*TASK BRIEF*. Filter these entries, keeping only lines that hold the word "factors".

Data items
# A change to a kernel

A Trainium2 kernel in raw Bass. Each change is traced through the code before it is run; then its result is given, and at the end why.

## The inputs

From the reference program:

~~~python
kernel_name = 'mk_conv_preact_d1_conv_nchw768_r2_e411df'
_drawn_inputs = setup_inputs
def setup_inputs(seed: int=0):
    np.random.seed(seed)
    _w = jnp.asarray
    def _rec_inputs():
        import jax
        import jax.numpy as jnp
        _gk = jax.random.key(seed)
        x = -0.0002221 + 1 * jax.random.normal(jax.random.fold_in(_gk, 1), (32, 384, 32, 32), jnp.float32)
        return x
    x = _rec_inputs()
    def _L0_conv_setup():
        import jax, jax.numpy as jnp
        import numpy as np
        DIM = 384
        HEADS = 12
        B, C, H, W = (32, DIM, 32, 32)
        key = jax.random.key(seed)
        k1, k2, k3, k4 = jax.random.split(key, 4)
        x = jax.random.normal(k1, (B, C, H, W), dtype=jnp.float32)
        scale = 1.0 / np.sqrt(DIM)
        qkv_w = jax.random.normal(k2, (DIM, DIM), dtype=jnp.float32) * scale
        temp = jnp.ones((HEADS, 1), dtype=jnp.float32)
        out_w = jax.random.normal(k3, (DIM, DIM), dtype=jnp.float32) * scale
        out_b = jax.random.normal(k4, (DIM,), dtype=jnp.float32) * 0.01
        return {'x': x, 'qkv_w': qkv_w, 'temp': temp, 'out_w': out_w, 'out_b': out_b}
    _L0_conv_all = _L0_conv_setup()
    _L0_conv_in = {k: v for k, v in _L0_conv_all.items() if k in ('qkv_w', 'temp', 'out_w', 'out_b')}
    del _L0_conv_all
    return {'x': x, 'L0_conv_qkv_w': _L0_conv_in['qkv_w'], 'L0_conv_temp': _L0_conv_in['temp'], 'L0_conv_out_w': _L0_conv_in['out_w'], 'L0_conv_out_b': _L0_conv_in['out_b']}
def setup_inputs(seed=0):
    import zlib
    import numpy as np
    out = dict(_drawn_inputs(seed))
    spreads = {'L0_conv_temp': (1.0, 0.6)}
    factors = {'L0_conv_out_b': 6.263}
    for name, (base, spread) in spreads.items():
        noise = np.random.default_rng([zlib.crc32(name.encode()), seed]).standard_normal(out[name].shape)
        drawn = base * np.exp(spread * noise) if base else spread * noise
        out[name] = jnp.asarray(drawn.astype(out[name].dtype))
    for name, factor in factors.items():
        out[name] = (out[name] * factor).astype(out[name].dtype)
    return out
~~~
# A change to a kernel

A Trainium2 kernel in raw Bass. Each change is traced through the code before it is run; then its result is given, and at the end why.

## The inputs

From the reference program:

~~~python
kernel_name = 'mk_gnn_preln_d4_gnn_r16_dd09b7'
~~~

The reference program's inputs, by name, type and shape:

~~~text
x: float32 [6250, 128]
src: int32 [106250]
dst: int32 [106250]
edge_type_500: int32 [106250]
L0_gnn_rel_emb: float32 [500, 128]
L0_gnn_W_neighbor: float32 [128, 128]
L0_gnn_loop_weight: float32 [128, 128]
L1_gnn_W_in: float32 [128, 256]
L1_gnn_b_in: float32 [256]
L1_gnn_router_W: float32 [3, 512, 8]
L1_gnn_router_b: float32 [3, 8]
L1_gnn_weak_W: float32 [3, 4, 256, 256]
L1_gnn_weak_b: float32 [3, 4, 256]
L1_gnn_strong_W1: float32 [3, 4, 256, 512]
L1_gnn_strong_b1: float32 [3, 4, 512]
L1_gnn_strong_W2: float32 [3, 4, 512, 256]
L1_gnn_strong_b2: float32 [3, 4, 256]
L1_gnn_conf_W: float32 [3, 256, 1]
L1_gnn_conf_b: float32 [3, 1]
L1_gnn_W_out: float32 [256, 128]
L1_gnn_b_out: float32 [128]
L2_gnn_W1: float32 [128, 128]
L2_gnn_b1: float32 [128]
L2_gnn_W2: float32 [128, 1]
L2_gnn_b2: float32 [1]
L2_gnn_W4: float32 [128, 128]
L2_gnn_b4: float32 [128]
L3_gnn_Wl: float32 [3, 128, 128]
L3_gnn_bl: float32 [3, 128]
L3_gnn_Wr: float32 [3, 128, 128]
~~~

---

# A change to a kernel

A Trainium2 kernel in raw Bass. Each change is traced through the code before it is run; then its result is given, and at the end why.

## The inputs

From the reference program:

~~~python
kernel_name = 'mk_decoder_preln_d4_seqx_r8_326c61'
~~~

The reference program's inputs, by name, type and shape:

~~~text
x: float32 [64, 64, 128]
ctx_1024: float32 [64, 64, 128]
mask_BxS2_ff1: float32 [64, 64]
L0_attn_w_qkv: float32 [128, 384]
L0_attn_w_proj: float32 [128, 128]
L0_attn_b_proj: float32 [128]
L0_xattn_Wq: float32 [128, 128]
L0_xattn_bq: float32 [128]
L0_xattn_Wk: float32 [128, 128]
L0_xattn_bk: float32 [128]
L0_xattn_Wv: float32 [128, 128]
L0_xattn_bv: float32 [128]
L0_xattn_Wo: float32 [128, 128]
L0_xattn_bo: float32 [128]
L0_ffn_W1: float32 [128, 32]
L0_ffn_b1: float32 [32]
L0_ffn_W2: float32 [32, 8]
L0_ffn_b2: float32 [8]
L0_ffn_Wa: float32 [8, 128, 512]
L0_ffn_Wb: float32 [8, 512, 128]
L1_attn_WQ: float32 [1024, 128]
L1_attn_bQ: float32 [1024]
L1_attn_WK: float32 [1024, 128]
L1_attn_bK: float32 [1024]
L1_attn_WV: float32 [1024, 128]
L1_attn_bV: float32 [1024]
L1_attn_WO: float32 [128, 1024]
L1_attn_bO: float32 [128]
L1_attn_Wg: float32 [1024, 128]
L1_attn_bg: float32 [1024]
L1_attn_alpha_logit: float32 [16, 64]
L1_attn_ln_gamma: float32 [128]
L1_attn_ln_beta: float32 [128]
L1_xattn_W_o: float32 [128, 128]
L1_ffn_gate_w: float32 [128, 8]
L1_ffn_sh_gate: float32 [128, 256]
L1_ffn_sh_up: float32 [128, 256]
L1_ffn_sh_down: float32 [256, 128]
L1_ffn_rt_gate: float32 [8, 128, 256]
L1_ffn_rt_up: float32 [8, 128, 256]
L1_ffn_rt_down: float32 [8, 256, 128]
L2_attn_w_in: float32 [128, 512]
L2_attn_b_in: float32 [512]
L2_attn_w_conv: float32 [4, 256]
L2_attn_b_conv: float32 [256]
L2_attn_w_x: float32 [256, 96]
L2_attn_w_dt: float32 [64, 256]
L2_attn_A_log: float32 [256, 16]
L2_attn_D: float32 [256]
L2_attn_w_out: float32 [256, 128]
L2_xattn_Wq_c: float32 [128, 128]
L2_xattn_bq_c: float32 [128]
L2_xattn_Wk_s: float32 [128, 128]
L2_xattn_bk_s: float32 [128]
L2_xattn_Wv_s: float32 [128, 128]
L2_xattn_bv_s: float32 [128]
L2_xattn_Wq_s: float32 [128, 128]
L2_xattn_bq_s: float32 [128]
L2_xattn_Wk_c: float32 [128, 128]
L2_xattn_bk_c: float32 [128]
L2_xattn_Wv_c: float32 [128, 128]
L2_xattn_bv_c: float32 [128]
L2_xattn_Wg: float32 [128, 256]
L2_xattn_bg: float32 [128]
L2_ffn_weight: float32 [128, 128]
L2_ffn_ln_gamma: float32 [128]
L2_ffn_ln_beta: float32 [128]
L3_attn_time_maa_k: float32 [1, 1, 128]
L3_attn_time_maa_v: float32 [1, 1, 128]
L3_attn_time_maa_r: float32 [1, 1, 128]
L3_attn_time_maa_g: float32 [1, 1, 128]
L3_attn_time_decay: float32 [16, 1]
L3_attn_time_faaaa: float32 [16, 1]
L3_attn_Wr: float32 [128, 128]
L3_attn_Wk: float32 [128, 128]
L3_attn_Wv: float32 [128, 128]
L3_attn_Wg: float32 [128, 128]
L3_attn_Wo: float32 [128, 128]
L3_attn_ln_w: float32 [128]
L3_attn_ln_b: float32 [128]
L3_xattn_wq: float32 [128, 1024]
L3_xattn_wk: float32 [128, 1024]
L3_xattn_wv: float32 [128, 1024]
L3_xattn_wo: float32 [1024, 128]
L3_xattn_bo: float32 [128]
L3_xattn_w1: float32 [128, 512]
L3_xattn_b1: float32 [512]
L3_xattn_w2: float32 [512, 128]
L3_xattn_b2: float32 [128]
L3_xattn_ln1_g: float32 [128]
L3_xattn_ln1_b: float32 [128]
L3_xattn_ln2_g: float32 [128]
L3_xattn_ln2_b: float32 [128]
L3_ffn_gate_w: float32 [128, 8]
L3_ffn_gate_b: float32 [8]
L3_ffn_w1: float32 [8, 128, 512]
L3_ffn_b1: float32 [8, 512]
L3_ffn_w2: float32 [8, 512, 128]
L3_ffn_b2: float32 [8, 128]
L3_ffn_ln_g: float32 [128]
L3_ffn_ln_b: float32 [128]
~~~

*EXERCISE OUTPUT*.
    factors = {'L0_conv_out_b': 6.263}
    for name, factor in factors.items():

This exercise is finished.